Les manœuvres et les pratiques antidémocratiques ne seront surmontées qu’avec la consolidation des fondements républicains modernes de l’Etat algérien, ce qui suppose la disqualification de l’islamisme et des partis/Etat. Il est plus que temps que le sigle du FLN soit restitué au patrimoine de la société algérienne et il est encore temps d’éviter de créer un nouveau parti/Etat au service de Bouteflika. La fébrilité qui s’installe dans les rouages du pouvoir, à cause de l’accumulation des problèmes dont la solution a été différée, révèle l’échec de la logique de la paix d’abord le développement ensuite. L’utopie réconciliatrice du nationalisme despotique aboutit aux mêmes conséquences que la stratégie islamiste, tandis que la dérive néolibérale reproduit et parfois aggrave les conséquences du système rentier. Dans un contexte marqué d’une part par une augmentation des importations, insoutenable sur le moyen et le long terme parce que non compensées par des exportations hors hydrocarbures suffisantes, et d’autre part par des pratiques mafieuses scandaleuses qui dévitalisent l’économie productive, publique et privée et accentuent le discrédit de l’Etat, la désespérance de la population, notamment de la jeunesse, s’accroît. Face aux menaces de désintégration nationale la solution de la crise passe par des réformes institutionnelles, économiques, sociales, culturelles audacieuses et la fondation d’une deuxième république.

Trop faible, le camp démocratique n’est pas au niveau des exigences. Il faut engager une mobilisation consciente, démocratique autour d’une plateforme rassembleuse. Les travailleurs, les cadres, les intellectuels, les opérateurs économiques liés à la production et à l’accumulation, leurs organisations syndicales et sociales, les jeunes, toutes les forces vives doivent se mobiliser pour que puisse être mise en œuvre une politique de redressement national qui prenne en charge les exigences d’une vie digne.
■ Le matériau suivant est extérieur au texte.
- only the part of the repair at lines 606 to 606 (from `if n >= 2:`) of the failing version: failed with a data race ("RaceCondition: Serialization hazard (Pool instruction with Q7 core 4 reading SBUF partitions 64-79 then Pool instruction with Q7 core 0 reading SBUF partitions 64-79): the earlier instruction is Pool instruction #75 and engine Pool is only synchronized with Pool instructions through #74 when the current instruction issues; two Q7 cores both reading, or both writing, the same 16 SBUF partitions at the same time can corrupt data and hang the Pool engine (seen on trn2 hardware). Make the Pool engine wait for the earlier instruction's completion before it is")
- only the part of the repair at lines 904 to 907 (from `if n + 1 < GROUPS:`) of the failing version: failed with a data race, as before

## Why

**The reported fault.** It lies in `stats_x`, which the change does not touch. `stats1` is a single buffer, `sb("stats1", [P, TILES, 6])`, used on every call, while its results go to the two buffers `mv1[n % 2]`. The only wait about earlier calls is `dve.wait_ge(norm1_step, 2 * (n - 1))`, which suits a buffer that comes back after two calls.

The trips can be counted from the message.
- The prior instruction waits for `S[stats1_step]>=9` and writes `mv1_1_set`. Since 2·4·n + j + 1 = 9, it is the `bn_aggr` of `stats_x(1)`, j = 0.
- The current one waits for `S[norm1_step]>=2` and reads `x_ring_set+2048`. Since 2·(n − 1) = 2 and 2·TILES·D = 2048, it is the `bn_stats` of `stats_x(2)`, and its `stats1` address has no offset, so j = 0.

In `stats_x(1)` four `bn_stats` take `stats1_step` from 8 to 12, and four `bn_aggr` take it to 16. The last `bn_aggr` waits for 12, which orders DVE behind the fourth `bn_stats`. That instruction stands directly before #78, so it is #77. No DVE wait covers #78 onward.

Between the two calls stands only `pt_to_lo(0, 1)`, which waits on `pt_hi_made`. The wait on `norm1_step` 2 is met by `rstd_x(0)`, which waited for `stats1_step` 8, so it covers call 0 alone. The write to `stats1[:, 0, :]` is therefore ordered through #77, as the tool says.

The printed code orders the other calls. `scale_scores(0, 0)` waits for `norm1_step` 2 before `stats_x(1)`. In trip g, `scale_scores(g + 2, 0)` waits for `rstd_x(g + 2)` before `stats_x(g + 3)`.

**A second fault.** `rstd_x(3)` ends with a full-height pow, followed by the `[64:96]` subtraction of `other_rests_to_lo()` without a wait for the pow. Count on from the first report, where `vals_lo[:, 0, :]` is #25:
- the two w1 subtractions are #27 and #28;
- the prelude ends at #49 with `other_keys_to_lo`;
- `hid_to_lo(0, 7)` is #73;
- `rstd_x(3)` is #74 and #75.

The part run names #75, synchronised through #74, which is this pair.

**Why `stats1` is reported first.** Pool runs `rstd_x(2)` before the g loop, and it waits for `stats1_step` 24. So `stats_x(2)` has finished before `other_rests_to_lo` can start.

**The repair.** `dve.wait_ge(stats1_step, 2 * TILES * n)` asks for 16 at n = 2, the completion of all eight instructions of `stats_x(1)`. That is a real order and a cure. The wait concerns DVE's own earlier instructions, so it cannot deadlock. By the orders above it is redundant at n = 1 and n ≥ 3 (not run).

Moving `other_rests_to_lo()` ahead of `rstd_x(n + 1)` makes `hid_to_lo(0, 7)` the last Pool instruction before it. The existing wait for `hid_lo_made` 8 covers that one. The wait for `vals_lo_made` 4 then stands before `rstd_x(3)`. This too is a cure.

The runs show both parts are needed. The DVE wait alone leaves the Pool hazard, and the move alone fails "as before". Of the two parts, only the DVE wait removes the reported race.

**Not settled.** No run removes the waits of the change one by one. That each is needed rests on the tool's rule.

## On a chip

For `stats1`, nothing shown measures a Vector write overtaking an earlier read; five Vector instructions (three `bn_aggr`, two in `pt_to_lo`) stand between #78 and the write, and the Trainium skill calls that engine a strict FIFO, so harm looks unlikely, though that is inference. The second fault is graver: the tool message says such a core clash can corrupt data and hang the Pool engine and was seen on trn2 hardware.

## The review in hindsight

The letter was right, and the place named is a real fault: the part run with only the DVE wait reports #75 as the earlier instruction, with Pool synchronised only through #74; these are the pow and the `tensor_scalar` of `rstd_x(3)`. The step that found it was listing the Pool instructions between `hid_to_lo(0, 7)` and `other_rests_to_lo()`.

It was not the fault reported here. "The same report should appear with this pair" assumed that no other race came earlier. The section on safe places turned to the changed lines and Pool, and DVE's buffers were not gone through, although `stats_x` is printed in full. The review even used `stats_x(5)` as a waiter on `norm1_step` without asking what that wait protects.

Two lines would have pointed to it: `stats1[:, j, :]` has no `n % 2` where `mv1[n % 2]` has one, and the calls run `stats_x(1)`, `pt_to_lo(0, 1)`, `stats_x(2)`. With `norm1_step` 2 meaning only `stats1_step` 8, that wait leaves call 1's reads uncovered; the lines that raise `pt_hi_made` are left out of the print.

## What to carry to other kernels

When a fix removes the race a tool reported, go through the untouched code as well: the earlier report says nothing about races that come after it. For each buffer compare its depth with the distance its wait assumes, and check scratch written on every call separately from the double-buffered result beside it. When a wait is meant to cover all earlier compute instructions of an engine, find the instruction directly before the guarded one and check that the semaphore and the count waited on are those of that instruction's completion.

Les militants du MDS appellent les algériens à s’unir, s’organiser et agir partout à travers leurs syndicats, leurs associations et comités ainsi que les partis démocratiques pour prendre en  mains leur avenir. Une tâche historique les attend : basculer le système économique du néolibéralisme à la production et à l’accumulation, du parasitisme au travail, de l’ignorance au savoir et rompre ainsi définitivement avec la rente.  Les militants du MDS ne négligeront aucune inflexion démocratique susceptible de faire avancer le rapport de forces dans cette direction de progrès. Mais, une telle inflexion reste hypothétique sans refondation de l’Etat et de la classe politique et l’installation d’un pouvoir de combat démocratique dans le cadre d’une initiative consensuelle patriotique démocratique forte à laquelle les militants du MDS pourraient adhérer afin d’ouvrir les portes du changement radical. Le 5 octobre 1988 qui portait cette dernière aspiration a été usurpé. Elle est plus que jamais à l’ordre du jour. Il est clair que des tâches d’une telle qualité stratégique et d’une telle envergure historique ne peuvent être réalisées avec le maintien de la stratégie de concorde et de compromission ni avec les hommes qui sont responsables de cette dérive. Cela exige la remise en cause de cette stratégie et le départ de ses responsables. Tous ses responsables.